> _Supplied material_
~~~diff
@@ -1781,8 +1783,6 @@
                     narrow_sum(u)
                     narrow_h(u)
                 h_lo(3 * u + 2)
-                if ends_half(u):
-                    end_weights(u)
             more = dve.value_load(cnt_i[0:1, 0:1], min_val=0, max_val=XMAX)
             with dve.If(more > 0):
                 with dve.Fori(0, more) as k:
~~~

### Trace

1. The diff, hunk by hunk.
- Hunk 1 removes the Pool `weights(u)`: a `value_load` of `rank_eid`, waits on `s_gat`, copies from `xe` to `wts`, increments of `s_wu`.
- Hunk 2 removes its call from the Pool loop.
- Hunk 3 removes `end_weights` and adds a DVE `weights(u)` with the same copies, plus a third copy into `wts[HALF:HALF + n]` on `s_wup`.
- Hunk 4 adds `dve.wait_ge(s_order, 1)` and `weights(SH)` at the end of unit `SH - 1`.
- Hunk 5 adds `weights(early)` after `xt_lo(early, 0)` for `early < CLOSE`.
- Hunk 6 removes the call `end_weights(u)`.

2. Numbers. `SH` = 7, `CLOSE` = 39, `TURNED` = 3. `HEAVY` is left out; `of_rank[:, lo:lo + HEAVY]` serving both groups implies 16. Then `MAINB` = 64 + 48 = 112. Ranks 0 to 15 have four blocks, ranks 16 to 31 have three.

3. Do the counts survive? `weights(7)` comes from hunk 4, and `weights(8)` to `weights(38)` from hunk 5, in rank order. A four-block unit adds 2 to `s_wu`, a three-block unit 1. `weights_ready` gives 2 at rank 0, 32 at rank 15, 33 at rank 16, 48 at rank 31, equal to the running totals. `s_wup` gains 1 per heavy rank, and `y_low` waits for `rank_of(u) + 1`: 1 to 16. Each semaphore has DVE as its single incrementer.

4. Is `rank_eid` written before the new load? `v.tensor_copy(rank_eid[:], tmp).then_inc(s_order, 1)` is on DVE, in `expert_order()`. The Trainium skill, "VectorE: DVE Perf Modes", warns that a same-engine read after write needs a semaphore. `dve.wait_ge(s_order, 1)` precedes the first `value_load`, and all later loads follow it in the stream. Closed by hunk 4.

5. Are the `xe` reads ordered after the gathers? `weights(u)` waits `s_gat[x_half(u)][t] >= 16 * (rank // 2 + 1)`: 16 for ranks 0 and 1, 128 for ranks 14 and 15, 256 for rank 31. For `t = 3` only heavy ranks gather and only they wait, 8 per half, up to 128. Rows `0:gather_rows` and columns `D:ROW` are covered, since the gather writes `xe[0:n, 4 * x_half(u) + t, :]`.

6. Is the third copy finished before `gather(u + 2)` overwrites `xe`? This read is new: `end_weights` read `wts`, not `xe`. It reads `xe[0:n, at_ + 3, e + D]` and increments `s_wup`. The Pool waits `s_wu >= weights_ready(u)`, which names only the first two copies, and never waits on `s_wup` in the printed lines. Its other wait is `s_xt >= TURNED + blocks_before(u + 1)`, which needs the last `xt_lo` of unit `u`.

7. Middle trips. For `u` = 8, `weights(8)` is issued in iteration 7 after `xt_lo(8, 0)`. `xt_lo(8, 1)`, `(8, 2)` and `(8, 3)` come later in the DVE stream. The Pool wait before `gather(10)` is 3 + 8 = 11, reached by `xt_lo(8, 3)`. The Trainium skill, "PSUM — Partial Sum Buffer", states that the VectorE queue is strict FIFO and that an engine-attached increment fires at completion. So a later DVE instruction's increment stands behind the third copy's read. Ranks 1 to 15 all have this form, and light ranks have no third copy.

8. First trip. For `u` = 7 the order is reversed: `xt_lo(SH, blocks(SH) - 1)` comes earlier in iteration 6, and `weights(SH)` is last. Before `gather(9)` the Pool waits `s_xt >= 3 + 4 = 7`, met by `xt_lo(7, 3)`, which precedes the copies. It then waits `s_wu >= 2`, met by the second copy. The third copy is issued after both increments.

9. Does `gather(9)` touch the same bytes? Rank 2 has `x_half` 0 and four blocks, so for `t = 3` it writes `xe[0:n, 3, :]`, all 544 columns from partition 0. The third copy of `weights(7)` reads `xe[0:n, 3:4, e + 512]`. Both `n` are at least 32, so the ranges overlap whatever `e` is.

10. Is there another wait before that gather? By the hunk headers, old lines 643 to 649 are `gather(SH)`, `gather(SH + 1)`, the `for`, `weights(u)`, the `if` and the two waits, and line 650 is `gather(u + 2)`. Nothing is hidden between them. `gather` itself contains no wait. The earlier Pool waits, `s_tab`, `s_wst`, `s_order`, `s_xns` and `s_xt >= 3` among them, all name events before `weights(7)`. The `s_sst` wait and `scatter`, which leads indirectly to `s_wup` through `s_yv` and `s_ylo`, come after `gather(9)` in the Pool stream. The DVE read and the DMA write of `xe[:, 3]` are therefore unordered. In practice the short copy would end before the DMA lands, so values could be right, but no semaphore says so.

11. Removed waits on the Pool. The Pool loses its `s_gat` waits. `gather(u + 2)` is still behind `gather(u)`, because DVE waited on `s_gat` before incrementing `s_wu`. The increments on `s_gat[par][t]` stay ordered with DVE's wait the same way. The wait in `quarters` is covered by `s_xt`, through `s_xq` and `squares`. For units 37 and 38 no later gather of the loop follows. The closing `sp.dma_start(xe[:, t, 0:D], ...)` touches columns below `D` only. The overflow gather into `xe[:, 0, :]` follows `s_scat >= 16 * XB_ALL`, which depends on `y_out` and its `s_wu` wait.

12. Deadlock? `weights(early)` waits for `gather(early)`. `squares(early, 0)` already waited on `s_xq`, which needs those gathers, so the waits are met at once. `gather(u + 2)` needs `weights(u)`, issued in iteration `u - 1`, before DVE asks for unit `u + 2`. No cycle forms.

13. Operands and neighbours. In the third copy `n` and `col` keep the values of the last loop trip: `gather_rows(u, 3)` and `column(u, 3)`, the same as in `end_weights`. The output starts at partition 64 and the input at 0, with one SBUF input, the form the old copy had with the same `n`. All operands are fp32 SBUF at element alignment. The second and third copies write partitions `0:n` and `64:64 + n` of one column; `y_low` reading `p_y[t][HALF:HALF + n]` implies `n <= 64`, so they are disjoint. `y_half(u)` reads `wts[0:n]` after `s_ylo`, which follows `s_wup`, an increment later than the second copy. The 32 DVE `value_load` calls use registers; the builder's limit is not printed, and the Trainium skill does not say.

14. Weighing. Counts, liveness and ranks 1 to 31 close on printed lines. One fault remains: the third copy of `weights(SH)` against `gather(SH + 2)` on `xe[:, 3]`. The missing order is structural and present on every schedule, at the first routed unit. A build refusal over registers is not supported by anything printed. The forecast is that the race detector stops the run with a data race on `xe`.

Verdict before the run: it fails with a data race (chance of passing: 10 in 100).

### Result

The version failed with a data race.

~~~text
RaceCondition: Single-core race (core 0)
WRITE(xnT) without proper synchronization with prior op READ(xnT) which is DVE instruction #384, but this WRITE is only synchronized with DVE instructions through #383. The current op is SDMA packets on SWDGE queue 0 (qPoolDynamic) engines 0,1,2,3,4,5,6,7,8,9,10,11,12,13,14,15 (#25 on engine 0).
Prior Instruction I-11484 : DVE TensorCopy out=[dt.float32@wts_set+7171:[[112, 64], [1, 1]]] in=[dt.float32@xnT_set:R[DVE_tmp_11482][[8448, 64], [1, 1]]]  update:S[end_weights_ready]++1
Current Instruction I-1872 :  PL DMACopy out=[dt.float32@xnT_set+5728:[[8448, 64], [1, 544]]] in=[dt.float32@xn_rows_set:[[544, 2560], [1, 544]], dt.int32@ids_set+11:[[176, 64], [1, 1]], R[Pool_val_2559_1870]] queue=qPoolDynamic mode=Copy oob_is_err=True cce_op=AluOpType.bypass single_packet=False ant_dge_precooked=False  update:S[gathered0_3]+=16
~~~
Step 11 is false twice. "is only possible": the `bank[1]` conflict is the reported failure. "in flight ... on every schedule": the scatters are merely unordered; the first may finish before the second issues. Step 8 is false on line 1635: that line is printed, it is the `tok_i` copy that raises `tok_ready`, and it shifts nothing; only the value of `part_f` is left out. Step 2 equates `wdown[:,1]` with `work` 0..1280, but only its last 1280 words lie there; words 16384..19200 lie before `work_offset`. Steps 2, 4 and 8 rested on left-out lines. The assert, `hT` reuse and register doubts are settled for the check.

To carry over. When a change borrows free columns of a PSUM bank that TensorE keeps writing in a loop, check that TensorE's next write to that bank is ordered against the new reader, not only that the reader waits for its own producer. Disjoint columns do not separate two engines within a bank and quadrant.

> _Task_
Line count for the word "skill": state how many lines of the listing hold it, and give only that number.

> _Reply_
3